### Your objective
Filter the entries below down to the lines that hold "range".

[Stored data entries]

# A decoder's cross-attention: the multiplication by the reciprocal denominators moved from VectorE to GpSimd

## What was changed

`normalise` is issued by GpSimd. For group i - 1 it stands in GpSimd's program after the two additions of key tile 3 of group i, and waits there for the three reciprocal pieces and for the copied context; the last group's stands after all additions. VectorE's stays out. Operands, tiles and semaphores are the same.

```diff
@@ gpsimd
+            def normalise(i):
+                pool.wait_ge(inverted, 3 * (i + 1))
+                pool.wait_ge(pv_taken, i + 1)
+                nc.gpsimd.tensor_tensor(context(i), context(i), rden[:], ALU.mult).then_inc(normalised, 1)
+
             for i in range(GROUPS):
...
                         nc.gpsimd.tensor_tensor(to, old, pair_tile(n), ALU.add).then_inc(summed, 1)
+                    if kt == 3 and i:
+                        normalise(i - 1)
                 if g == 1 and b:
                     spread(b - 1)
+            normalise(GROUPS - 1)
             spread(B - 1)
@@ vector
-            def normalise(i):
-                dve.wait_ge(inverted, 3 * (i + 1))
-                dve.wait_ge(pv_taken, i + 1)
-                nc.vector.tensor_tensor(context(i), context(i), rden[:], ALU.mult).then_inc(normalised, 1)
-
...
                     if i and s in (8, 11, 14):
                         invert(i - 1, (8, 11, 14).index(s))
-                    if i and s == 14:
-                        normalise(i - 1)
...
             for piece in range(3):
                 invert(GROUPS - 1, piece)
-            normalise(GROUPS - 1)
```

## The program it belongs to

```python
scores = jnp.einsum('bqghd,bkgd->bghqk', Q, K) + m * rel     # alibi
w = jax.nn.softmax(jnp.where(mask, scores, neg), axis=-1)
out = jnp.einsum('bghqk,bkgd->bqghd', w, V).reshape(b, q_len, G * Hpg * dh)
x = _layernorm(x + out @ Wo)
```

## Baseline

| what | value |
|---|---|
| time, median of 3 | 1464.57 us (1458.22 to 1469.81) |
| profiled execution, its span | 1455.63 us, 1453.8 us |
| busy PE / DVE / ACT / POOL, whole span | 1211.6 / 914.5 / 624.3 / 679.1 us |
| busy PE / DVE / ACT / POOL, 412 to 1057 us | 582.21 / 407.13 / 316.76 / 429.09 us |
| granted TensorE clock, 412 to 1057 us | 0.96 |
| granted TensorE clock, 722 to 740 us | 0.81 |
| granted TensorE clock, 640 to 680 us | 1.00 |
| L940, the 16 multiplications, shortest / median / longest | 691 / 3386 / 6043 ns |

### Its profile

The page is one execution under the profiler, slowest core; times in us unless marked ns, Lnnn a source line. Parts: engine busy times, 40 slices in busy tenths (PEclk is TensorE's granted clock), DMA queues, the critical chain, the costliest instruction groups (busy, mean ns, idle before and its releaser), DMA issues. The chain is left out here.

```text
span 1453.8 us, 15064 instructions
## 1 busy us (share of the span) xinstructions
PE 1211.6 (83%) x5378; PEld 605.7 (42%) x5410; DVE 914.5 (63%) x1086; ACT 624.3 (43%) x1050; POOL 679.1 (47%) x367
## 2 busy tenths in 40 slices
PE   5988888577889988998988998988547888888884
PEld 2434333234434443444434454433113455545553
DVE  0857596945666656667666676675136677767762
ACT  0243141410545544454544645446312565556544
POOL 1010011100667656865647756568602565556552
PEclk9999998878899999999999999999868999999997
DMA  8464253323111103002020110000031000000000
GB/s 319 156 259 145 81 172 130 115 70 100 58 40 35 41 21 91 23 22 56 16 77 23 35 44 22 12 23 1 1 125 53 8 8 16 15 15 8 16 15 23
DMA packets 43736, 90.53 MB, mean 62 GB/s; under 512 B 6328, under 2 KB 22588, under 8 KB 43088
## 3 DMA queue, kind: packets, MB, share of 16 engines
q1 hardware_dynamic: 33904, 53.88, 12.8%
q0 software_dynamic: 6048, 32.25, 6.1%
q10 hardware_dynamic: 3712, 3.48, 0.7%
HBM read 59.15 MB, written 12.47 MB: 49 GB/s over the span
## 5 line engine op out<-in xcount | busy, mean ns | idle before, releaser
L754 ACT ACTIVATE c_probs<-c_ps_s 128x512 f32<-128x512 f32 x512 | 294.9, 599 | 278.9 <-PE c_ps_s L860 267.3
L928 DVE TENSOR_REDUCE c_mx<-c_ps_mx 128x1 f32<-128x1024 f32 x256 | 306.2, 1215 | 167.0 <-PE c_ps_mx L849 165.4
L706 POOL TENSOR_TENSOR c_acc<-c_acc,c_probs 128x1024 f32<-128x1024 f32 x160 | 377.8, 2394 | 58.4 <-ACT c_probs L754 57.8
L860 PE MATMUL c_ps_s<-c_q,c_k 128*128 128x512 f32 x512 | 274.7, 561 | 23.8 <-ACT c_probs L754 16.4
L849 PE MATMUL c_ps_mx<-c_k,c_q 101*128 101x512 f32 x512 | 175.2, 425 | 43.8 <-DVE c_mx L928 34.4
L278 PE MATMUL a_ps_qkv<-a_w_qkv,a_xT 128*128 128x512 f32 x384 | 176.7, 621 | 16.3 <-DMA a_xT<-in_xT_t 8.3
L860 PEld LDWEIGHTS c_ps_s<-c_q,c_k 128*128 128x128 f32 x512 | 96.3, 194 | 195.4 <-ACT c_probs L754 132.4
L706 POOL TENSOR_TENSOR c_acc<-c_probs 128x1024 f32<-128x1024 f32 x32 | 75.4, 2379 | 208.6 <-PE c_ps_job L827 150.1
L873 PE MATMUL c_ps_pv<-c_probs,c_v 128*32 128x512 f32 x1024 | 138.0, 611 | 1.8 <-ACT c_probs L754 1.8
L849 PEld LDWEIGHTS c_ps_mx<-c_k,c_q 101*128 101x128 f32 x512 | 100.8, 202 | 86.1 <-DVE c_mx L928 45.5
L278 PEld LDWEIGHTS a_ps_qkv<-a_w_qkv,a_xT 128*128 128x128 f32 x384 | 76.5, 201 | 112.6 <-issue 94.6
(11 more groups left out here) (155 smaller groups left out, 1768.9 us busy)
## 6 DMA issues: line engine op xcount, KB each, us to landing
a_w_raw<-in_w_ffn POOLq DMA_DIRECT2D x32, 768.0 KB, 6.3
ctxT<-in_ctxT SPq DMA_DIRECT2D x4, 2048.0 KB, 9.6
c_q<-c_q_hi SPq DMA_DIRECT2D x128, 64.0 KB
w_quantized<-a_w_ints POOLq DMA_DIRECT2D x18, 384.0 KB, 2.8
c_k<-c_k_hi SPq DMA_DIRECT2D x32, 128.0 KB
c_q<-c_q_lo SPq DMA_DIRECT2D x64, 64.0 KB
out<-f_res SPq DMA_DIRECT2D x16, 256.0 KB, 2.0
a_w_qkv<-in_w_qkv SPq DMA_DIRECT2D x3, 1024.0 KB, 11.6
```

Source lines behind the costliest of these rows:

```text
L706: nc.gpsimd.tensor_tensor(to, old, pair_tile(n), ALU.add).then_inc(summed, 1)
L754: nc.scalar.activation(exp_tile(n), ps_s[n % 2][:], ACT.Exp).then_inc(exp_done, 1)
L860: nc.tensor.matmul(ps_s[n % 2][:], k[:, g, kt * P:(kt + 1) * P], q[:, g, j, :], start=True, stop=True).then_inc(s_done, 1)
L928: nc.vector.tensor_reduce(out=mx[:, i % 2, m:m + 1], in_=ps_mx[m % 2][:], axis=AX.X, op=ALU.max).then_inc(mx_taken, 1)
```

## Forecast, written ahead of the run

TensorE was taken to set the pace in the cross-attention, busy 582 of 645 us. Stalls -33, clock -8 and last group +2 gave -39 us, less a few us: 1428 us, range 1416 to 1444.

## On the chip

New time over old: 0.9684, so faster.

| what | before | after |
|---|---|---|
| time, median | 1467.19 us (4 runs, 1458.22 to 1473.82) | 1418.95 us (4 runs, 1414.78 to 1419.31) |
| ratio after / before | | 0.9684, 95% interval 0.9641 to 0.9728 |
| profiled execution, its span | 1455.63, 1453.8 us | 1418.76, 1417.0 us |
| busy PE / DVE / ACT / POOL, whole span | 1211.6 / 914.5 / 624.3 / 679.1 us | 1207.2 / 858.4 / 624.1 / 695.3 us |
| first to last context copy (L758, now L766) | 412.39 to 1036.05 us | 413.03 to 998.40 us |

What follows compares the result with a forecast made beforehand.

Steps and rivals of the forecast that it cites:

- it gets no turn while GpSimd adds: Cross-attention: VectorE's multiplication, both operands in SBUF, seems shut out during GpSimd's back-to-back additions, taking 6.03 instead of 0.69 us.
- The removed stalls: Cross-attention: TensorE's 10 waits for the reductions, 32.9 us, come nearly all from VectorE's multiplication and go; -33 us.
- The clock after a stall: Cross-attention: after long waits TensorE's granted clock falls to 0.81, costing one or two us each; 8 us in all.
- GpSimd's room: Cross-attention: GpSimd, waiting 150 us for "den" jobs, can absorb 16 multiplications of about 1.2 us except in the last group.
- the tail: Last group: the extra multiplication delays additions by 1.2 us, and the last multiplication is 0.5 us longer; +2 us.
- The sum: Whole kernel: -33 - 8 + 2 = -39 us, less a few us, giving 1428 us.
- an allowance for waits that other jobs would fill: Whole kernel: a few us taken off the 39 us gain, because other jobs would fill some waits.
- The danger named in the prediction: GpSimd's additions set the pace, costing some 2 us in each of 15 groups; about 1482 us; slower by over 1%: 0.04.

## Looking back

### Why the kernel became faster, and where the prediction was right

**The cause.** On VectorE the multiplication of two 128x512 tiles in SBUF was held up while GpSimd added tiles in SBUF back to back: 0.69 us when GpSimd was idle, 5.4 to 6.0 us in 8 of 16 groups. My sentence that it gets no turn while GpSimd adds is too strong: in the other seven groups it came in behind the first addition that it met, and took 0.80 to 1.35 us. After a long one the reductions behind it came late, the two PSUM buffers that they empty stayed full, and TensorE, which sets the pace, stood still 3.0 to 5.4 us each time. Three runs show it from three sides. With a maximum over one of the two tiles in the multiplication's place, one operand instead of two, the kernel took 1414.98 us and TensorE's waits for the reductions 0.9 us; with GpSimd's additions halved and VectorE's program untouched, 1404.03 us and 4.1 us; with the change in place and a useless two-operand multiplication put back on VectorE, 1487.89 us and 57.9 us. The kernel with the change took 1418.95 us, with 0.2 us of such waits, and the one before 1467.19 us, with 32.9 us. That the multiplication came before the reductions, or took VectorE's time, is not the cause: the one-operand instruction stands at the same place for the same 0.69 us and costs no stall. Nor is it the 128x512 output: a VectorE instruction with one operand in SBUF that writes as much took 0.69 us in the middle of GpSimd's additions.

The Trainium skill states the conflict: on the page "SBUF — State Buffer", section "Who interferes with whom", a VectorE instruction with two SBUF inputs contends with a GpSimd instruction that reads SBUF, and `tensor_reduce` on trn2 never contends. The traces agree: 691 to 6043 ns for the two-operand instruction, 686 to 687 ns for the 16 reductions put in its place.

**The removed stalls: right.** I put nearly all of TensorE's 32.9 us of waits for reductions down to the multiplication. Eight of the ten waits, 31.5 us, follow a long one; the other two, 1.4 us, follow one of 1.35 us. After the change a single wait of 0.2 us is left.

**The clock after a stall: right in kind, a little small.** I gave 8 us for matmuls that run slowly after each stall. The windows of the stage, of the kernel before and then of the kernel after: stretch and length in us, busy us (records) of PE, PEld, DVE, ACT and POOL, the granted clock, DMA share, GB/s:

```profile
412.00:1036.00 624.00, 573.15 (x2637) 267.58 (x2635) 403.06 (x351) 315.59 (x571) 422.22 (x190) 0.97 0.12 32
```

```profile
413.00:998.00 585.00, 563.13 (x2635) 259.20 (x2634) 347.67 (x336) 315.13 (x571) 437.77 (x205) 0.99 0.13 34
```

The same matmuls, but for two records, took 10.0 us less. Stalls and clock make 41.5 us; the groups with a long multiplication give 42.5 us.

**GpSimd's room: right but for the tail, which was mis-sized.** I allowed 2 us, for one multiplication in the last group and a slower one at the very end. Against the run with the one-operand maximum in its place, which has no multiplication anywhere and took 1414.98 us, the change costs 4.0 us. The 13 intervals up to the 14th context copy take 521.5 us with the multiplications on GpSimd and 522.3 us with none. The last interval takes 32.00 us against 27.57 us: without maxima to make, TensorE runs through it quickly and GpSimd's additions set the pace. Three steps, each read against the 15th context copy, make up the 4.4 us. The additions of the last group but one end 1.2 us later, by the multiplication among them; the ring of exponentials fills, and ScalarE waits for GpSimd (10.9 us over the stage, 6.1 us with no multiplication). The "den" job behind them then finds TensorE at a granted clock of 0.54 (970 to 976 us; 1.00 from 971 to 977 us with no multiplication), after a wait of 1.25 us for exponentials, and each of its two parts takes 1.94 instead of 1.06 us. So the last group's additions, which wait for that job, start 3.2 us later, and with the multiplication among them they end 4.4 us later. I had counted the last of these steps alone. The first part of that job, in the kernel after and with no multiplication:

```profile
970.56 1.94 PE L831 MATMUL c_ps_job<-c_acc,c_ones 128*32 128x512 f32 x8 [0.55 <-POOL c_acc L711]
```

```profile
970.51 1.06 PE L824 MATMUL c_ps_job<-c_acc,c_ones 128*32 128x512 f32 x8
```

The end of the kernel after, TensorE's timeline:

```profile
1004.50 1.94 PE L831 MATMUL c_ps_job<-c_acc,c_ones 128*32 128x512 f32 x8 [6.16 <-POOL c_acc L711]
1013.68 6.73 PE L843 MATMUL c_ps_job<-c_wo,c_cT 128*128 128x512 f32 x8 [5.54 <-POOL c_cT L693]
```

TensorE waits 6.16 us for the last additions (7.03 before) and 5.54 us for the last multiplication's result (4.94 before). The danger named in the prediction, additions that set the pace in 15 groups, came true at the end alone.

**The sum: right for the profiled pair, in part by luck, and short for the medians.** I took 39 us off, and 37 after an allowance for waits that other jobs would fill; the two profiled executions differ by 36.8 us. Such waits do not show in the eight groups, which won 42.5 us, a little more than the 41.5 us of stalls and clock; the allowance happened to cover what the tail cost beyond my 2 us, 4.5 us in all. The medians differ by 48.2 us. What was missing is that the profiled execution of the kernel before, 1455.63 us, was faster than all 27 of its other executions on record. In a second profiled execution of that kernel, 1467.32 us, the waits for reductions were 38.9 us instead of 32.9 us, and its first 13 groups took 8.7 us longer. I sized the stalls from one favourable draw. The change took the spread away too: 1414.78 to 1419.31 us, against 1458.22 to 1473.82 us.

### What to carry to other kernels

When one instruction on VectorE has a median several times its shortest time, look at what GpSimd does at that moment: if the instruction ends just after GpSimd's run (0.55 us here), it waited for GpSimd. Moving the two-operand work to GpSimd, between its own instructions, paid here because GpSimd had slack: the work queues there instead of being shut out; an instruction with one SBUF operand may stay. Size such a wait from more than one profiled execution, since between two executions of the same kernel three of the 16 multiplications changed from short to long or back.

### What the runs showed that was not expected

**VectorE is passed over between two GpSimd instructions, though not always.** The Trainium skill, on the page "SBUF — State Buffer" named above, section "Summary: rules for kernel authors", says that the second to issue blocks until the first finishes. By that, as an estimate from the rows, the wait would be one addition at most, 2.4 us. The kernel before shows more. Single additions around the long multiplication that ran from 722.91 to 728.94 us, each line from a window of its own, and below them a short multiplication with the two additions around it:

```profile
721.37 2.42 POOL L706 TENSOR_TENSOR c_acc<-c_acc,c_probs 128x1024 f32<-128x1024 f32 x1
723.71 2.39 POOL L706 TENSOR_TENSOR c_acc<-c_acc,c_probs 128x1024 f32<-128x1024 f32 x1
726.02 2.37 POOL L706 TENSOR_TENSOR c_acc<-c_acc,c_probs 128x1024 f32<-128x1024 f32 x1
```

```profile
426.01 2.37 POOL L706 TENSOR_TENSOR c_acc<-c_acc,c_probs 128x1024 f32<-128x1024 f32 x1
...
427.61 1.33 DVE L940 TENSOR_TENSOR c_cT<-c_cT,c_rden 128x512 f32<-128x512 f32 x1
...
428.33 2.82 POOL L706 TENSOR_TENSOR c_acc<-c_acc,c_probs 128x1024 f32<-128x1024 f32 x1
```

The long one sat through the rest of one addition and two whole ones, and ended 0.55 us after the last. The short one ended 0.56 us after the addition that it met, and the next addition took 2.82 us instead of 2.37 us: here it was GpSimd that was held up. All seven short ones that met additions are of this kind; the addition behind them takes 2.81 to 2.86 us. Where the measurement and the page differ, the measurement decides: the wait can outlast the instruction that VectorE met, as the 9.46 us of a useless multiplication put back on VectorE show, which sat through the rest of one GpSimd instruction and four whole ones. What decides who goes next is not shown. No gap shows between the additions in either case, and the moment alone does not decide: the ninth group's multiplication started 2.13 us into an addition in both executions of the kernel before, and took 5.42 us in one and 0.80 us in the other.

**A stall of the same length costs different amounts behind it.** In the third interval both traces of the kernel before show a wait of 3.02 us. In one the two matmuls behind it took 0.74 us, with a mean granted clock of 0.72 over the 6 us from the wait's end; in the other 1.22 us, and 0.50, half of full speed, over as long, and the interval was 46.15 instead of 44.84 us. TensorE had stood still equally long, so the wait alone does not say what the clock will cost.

### Solved problem
             for i in range(GROUPS):
             for piece in range(3):
TensorE was taken to set the pace in the cross-attention, busy 582 of 645 us. Stalls -33, clock -8 and last group +2 gave -39 us, less a few us: 1428 us, range 1416 to 1444.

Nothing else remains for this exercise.